Итак, при выполнении царских врат использованы более ранние рельефы, в том числе изображения деисусного и пророческого рядов, фигура архангела Гавриила (дополненная в конце XVII в. фигурой Богоматери), двух сидящих евангелистов, изображение Рождества Христова. Они требуют особого рассмотрения, и о них не будет здесь идти речь. Стоит привести еще одно заключение Н.Н. Померанцева: «Лицевая резьба врат выполнена необычайно умело. Обилие сюжетов не нарушает общей композиции. Помещенные на вратах рельефы взаимосвязаны стремлением резчика последовательно изобразить все события жизни Христа, выдержать стилевое единство отдельных частей, составляющих это сложное произведение. Изображения помещены в киотцы, расположенные попарно. Форма киотцев имеет своеобразное традиционное завершение, которое встречается в памятниках раннего московского зодчества – в оформлении оконных и дверных проемов, небольших ниш, в произведениях ювелирного искусства»7. Заказчиком врат исследователь считал Грозного, а исполнителем – ростовских резчиков. Воспроизведение рельефов в размере близком к оригиналу сегодня существенно облегчает их изучение, позволяя сосредоточить внимание на некоторых деталях8.

Однако рассмотрение врат логичнее начать с иного: с наиболее крупного по размерам, сложного по составу и иконографии христологического цикла рельефов, столь непривычных в их наблюдаемой функции.

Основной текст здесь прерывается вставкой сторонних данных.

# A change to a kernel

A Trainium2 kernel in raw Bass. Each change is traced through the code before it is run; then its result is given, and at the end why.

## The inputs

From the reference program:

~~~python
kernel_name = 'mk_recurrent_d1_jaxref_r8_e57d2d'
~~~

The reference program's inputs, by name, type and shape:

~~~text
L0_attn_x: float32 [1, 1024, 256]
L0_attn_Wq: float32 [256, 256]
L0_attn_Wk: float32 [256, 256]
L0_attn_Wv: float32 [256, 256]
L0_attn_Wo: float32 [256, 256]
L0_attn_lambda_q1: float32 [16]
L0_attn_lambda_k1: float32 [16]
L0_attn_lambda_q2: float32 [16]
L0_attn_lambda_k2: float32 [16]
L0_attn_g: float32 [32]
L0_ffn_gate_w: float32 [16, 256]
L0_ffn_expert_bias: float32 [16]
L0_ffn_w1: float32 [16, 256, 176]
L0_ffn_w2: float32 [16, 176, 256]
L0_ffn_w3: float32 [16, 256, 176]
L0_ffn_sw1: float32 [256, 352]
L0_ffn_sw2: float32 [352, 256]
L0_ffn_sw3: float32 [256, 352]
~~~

По крайней мере для русской церковной практики XVI в. Неизвестно такое количество в сочетании сюжетов и для иконографии царских врат в византийских памятниках, где преобладает крупноформатное Благовещение9. На Руси со второй половины XIII в. известны примеры сочетания на створках царских врат изображений Благовещения и двух святителей – Василия Великого и Иоанна Златоуста, как творцов литургии10. Наиболее обычным для более позднего времени служит соединение Благовещения с фигурами сидящих евангелистов, иногда – со включением и Евхаристии11. Почему же в данном случае был включен в иконографическую схему царских врат столь обширный цикл рельефов, выполнение которых было сложным и трудоемким делом? Следует также иметь в виду, что все ранние русские резные царские врата содержат включенные в них иконописные изображения, и это прослеживается до конца XVII в.12 Остается предположить, что здесь рельефы повторного использования, как и иная сюжетная резьба.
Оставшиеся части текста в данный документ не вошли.